Lamb Madras

What is it about curry that everyone likes? I think it's because there is something for everyone. It can be hot, sweet, sour, buttery, delicate, in your face, made with chicken, lamb, beef, fish or vegetables (surely not on their own though). Add in the range of accompaniments like pilau, peshwari, keema, roti and chapati and you have an extremely wide range of flavours, textures and tastes to chose from.

That's before even mentioning the tandoor oven the best way to cook meat-period.

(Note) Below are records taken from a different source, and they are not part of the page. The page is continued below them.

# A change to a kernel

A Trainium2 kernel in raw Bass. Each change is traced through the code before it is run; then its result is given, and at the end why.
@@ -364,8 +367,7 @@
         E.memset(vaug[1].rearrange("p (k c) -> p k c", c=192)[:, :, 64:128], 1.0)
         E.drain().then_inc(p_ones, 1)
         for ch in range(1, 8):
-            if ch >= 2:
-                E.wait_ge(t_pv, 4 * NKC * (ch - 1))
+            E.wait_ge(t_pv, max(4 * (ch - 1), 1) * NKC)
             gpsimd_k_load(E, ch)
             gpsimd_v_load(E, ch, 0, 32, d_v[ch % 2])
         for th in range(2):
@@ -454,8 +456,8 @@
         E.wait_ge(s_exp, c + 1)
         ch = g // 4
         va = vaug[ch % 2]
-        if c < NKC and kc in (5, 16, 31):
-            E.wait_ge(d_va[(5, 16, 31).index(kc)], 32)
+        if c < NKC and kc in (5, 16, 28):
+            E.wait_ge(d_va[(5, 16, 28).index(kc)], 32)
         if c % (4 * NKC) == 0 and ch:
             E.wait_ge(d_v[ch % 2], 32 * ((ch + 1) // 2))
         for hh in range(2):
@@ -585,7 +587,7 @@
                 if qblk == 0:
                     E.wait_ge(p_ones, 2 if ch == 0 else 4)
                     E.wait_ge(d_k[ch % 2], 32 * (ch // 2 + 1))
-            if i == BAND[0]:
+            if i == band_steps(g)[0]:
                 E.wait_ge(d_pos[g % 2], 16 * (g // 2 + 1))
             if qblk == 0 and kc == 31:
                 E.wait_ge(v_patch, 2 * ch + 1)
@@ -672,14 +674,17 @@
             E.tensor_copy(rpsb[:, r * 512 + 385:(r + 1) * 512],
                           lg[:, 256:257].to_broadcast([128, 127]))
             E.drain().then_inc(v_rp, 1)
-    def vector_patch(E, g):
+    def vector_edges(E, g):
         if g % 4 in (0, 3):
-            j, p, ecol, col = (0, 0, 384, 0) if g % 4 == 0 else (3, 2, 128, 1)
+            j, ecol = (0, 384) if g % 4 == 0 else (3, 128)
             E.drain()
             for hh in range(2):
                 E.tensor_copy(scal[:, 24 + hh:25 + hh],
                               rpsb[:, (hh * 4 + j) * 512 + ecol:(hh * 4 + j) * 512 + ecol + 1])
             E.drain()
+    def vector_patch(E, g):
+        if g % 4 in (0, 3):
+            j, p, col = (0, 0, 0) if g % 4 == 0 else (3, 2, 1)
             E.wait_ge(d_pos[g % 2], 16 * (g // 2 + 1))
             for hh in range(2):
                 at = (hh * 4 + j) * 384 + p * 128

Personally I like curry to be the in your face type with layers of flavours, like a Balti with Vindaloo heat. I have probably been making this curry for around 8 years and I have been told that it always tastes exactly the same which is surprising considering the list of ingredients.

Making this curry is not something to be rushed as it needs time to develop its flavour and for the lamb to braise long enough to tenderise. Allow for around 2 hours.

20 mins prep

1hr 30 cooking

10 mins rest



  • Shoulder of lamb diced into large chunks
  • 2 extra large onions
  • 2/3 birds eye-chillies
  • 6 cloves of garlic
  • 1.5 tins of coconut milk
  • Match box size creamed coconut
  • 1.5 tins of peeled plum tomatoes
  • 2 table spoons of ghee
  • 2 table spoons Lemon juice
  • 2 table spoons tomato purée
  • 2 table spoon vinegar
  • 1 tea spoon Demerara sugar
  • 2 tea spoons sea salt
  • 2 chicken stock cubes
  • Fresh coriander
  • Garam Masala 1 table spoon
  • Cumin 1 tea spoon
  • Ground Coriander 1 tea spoon
  • Tandoori Masala 1 table spoon
  • Smoked paprika 1 tea spoon
  • Hot chilli powder 1 table spoon
  • Black cardamom 4 seeds
  • Turmeric 2 tea spoons
  • Bay leaf 2
  • Saffron pinch



I believe that the key to a good curry is having depth of flavours by creating layers. I know that sounds like something  Michel Roux would say but it's simple to achieve. Start by blending the onions to a pulp and place in a large sauce pan with the ghee. The cooking of the onions is the first layer of flavour and how much they are cooked will affect the outcome of the curry. The more they are cooked the richer the curry will be. So for this you need to cook them until they are a darkish brown which will probably take around 10 minutes on medium heat. The next step is to add your crushed garlic and  chopped chillies and cook for a further 3 minutes, this is your base for the curry.

Next turn the temp to low and make a space in the pan for the spices to fry. Throw them all in (apart from the saffron and bay) along with another table spoon of ghee and just let the spices to gently fry before mixing with the onions. This is your second layer of flavour.

Now on to the lamb which the third and most important layer of flavour! Shoulder is my favourite cut for this as it has excellent fat content and braises down to a delicious sticky tender finish. Dice into large chunks and throw into a smoking hot frying pan (Better still seal the meat on a searing hot bbq for 2 minutes per side but if it isn't possible a cast iron pan is good) until well browned. Transfer to the sauce pan along with the spiced onions.

Now it's time to make the dish look like a curry and add the last layer of flavour. Add the tomato purée, tinned tomatoes, coconut cream, lemon juice, vinegar, Demerara, stock cubes, fresh coriander and the saffron and bay leaves. Mix well and bring to the boil. Once it has reached boiling temp place on the smallest hob on the lowest heat semi-covered and let it blip away and reduce. Stir every 20mins to ensure it doesn't catch.

After around 1hr the flavours should have done their thing and this is your chance to make any adjustments.

Add more salt, lemon juice, chilli or coconut depending on your preference or if your happy stick it in a pre heated oven at 170 for 20-30 mins. By now the lamb should melt in your mouth and the Raj himself would be jumping with joy!

Let it sit for 10 mins then serve with fresh coriander and what ever accompaniments you desire.